GTOとエクスプロイトの比率はどれくらいが理想ですか

理想的な比率は「相手の強さ」によって変動しますが、一般的な指標としては「GTO 7:エクスプロイト 3」程度を意識することをおすすめします。

常に100%のエクスプロイトを狙うと、前述した「逆搾取」のリスクが急増します。基本はGTOという安全なレールの上を走り、確実な勝機(相手の大きなリーク)が見えた時だけ、レールを外れてフルスロットルで加速するイメージです。

  • 対フィッシュ: エクスプロイト 8:GTO 2(利益を最大化)
  • 対レギュラー(中級者以上): GTO 9:エクスプロイト 1(搾取を最小化)

このように、相手に合わせてギアを柔軟に切り替えられる状態こそが、真の強者の姿と言えるでしょう。

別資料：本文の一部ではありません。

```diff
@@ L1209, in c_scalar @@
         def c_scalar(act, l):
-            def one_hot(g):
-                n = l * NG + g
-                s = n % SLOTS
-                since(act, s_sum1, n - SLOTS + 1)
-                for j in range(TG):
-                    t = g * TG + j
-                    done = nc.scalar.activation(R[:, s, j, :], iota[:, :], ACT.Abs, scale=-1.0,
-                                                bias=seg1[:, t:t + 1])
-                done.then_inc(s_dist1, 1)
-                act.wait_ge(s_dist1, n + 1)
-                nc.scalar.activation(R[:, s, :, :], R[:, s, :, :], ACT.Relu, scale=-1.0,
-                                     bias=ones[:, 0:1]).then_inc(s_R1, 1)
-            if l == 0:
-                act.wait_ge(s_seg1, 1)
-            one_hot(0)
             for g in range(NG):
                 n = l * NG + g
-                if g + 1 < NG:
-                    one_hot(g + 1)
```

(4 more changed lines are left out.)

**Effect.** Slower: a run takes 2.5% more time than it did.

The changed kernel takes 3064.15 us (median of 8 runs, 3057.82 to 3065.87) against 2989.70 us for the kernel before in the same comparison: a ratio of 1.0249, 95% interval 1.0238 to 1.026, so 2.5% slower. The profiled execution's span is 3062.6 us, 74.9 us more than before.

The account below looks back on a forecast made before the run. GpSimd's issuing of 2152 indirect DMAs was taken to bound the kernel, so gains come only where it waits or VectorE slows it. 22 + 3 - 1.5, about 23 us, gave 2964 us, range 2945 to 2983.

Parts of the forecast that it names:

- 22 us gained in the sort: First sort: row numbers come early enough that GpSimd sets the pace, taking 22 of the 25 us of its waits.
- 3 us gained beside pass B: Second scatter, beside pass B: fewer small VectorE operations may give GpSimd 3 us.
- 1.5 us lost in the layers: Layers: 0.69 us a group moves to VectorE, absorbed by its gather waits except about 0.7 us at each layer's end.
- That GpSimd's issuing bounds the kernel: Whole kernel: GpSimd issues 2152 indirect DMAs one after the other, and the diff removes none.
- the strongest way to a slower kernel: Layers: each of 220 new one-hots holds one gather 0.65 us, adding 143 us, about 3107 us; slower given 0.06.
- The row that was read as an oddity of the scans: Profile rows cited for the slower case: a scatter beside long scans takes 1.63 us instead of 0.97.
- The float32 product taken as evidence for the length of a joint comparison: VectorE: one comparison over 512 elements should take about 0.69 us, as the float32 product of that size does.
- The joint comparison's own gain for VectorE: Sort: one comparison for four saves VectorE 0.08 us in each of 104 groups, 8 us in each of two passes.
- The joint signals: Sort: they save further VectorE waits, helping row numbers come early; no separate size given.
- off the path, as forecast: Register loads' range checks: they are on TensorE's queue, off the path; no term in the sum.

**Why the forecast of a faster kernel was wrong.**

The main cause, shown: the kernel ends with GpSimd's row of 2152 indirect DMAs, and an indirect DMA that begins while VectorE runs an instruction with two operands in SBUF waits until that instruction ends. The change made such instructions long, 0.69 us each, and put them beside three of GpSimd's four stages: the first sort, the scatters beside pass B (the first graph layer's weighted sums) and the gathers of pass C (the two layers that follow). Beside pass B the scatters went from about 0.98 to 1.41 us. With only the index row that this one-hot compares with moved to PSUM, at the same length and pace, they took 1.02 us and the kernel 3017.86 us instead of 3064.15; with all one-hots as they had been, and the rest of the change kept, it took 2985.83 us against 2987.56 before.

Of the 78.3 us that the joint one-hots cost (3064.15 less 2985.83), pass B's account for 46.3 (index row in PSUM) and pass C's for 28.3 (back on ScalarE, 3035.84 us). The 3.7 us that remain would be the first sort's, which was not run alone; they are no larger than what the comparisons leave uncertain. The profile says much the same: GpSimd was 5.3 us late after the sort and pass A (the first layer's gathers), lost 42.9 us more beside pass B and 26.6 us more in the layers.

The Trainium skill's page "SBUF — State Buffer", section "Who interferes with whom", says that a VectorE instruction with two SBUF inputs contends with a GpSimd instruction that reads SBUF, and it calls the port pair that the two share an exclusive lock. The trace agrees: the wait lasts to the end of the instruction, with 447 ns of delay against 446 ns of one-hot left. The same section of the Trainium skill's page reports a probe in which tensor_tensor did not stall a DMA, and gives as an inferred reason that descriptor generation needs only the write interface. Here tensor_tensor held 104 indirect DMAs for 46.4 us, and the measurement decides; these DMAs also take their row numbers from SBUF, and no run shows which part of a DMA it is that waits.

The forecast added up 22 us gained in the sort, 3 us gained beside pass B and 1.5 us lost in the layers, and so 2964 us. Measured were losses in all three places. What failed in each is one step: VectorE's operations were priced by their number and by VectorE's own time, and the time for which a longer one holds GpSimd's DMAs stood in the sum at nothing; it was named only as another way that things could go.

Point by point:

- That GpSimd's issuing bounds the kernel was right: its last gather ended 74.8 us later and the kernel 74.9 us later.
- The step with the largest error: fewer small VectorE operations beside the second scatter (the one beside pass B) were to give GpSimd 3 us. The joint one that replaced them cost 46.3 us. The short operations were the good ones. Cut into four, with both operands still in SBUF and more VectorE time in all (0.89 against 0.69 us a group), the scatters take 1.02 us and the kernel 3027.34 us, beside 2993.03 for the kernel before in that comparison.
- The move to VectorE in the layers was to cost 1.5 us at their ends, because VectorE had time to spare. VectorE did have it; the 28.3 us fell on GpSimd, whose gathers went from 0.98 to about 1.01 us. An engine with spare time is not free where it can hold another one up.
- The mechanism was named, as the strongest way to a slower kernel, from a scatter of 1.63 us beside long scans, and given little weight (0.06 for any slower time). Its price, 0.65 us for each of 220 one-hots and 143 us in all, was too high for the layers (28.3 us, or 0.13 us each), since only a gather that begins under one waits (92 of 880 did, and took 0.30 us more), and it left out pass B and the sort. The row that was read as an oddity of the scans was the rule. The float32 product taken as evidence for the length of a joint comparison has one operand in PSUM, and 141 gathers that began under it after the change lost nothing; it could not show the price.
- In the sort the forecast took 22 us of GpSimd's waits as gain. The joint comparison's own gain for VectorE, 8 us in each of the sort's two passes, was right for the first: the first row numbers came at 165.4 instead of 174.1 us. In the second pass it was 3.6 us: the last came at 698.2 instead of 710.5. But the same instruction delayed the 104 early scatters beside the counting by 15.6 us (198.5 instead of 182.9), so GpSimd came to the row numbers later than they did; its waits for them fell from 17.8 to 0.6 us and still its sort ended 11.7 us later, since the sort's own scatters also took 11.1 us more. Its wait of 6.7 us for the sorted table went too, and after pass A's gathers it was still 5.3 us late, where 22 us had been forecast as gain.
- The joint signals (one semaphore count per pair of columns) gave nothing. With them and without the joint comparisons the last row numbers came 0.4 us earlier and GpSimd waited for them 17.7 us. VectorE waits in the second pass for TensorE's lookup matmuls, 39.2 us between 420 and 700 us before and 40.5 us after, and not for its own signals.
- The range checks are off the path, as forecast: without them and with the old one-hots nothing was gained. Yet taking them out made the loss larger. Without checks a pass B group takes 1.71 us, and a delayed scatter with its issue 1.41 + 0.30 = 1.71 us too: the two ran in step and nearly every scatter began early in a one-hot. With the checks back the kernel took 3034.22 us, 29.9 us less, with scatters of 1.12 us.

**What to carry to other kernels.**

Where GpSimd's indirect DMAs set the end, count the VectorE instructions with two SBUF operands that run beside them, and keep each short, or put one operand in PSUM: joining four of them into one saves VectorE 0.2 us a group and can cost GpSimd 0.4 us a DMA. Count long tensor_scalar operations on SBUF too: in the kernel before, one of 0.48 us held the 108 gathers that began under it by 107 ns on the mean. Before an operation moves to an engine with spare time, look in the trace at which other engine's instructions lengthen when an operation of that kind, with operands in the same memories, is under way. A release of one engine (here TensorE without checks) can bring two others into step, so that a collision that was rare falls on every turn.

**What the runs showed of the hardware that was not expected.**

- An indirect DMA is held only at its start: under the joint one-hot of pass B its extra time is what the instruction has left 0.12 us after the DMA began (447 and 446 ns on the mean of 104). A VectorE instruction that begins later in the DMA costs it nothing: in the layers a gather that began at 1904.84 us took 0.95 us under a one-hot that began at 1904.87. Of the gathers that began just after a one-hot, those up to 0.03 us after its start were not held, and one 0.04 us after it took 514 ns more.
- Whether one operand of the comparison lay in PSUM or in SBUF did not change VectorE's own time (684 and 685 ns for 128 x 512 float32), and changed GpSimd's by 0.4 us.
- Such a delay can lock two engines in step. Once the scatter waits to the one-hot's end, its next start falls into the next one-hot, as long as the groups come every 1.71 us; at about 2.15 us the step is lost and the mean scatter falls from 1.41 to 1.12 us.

まとめ|エクスプロイトを習得してポーカーの収支を劇的に変えよう

ポーカーにおいて、GTOは「負けないための知識」であり、エクスプロイトは「勝つための技術」です。理論上の正解(均衡)に固執しすぎず、目の前の相手がさらしている弱点に対して、勇気を持って戦略を歪めること。これこそが、収支を劇的に向上させる唯一の道に他なりません。

  • GTOで自分の「盾」を固める。
  • HUDや観察から相手の「歪み」を見抜く。
  • アジャストされるまで、徹底的に「最大搾取」を継続する。

このサイクルを繰り返すことで、あなたは「単に知識がある人」から「実戦で利益を叩き出せるプレイヤー」へと進化できるはずです。

まずは次のセッションで、一番スタッツが極端なプレイヤーを一人探してみてください。その相手に対して「理論上の正解をあえて捨てる一手」を放った瞬間、あなたのポーカーの景色は一変するでしょう。